> EXERCISE GOAL: In the entries below, which lines run from the one containing "- to_rows(g+2) needs" to the one containing "9. Reuse. copy_in(g+3)"? Copy exactly those lines, ends included, and no others.

DATASET Start Marker

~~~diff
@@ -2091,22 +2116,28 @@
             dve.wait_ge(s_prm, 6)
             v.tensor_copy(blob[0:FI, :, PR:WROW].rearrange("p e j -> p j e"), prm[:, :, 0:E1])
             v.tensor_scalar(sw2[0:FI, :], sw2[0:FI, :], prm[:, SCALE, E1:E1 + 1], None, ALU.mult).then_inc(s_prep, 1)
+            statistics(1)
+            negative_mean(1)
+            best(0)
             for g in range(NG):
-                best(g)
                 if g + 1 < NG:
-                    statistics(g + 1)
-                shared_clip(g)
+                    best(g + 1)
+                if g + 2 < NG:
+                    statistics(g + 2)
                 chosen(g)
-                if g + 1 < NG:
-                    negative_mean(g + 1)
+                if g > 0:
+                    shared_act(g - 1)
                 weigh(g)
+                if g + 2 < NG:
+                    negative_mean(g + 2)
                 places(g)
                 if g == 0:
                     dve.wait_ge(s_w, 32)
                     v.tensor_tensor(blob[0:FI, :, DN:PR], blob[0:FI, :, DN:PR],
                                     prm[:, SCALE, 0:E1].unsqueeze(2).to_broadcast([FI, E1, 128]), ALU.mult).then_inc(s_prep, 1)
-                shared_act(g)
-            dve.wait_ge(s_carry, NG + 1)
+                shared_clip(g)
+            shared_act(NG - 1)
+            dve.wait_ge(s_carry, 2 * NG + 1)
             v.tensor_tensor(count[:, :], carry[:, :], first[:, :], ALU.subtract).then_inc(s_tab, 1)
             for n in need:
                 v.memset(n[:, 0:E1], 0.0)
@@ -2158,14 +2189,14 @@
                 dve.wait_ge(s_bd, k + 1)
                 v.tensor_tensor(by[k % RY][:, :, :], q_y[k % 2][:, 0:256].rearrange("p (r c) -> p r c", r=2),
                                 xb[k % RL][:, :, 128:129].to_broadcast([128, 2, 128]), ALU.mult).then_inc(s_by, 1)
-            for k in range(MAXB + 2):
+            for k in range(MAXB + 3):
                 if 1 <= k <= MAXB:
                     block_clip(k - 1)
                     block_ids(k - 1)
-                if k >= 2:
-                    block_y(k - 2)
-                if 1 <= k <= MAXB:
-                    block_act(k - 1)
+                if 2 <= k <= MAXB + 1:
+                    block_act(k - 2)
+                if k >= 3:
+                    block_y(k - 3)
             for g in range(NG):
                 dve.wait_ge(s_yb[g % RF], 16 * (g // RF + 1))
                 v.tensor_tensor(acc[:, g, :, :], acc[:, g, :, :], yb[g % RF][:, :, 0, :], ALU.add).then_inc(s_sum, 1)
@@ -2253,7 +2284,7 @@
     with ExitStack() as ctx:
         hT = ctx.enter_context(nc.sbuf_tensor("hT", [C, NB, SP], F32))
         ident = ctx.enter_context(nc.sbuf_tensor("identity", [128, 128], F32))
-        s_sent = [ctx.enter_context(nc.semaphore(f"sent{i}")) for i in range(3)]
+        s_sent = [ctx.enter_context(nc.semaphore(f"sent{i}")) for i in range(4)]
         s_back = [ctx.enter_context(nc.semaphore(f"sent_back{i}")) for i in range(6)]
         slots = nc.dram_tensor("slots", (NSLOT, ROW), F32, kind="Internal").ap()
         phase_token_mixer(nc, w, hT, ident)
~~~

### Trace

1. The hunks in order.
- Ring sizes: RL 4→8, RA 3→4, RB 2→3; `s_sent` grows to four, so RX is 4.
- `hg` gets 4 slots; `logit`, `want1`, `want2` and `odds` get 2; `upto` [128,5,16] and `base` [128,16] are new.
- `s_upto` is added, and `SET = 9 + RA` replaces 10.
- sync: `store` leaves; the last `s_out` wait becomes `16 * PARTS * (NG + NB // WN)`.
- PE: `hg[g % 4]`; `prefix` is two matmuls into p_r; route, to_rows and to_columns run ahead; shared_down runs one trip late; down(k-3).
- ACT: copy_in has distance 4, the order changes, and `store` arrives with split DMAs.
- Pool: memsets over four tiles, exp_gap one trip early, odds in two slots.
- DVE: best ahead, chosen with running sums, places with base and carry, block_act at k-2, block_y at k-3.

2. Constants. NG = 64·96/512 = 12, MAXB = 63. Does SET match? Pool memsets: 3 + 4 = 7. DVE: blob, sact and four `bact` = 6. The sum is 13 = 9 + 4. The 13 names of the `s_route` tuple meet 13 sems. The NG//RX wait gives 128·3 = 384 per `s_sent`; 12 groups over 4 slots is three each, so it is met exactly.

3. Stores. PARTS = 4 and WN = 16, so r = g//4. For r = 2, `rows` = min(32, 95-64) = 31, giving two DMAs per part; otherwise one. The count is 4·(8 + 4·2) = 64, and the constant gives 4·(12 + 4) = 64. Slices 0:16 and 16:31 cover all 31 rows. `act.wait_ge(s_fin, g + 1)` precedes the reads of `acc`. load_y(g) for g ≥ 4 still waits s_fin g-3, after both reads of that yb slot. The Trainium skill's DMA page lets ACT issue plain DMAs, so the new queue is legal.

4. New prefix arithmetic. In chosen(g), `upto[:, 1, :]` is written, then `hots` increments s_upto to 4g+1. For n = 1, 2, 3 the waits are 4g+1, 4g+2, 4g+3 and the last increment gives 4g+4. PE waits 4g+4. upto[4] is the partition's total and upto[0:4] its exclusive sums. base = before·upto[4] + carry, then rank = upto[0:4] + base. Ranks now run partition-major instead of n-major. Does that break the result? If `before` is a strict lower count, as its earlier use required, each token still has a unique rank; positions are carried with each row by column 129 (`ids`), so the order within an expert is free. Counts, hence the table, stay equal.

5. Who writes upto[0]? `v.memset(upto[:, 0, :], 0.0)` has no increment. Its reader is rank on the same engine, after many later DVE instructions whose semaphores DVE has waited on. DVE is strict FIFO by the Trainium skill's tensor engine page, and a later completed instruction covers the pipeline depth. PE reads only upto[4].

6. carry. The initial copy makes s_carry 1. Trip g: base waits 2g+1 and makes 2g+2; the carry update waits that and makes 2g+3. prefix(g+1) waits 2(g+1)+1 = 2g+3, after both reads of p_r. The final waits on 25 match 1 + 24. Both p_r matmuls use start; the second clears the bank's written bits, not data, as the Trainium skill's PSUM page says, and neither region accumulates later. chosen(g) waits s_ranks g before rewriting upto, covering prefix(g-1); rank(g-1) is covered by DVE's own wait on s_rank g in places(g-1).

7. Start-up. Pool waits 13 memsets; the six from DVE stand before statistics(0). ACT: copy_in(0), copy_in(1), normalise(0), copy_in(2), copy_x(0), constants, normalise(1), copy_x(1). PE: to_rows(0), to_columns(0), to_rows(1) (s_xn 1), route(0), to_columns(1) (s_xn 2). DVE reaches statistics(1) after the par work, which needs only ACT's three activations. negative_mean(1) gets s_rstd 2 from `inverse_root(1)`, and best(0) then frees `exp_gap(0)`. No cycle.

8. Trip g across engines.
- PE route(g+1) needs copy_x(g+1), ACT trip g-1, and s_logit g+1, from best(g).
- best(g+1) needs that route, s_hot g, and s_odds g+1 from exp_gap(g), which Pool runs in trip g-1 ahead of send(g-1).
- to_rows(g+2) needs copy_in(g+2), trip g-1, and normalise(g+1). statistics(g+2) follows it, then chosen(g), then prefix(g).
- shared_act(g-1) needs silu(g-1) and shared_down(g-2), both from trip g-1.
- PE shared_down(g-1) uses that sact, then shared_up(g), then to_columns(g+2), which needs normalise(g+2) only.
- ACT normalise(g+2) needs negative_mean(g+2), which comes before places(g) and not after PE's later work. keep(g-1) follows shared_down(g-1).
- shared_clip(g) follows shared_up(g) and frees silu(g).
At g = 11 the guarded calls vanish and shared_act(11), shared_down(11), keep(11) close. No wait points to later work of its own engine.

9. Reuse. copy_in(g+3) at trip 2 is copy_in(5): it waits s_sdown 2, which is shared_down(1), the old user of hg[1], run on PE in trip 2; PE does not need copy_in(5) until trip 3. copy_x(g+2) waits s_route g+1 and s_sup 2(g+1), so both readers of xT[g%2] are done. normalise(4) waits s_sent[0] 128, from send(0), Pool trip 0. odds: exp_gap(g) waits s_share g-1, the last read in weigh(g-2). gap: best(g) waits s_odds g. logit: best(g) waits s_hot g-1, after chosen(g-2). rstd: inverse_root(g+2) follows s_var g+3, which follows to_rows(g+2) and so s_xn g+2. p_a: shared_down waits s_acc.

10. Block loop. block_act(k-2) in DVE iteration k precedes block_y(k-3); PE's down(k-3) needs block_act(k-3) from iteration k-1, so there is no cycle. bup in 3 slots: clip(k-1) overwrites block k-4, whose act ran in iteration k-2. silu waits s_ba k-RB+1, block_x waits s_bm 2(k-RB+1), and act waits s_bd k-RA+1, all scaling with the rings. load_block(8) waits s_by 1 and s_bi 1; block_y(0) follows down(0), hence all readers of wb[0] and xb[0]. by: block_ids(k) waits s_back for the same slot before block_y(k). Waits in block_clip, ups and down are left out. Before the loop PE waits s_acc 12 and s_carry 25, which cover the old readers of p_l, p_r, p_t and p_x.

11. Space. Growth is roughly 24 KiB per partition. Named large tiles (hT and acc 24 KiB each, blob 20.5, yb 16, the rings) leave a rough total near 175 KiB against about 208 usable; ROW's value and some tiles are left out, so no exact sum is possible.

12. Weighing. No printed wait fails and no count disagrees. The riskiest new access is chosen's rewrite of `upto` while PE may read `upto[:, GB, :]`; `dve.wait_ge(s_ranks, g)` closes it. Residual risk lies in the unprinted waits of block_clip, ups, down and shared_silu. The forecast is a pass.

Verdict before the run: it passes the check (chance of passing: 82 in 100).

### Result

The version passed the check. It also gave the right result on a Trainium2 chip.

DATASET End Marker

> COMPLETED TASK:
- to_rows(g+2) needs copy_in(g+2), trip g-1, and normalise(g+1). statistics(g+2) follows it, then chosen(g), then prefix(g).
- shared_act(g-1) needs silu(g-1) and shared_down(g-2), both from trip g-1.
- PE shared_down(g-1) uses that sact, then shared_up(g), then to_columns(g+2), which needs normalise(g+2) only.
- ACT normalise(g+2) needs negative_mean(g+2), which comes before places(g) and not after PE's later work. keep(g-1) follows shared_down(g-1).
- shared_clip(g) follows shared_up(g) and frees silu(g).
At g = 11 the guarded calls vanish and shared_act(11), shared_down(11), keep(11) close. No wait points to later work of its own engine.

9. Reuse. copy_in(g+3) at trip 2 is copy_in(5): it waits s_sdown 2, which is shared_down(1), the old user of hg[1], run on PE in trip 2; PE does not need copy_in(5) until trip 3. copy_x(g+2) waits s_route g+1 and s_sup 2(g+1), so both readers of xT[g%2] are done. normalise(4) waits s_sent[0] 128, from send(0), Pool trip 0. odds: exp_gap(g) waits s_share g-1, the last read in weigh(g-2). gap: best(g) waits s_odds g. logit: best(g) waits s_hot g-1, after chosen(g-2). rstd: inverse_root(g+2) follows s_var g+3, which follows to_rows(g+2) and so s_xn g+2. p_a: shared_down waits s_acc.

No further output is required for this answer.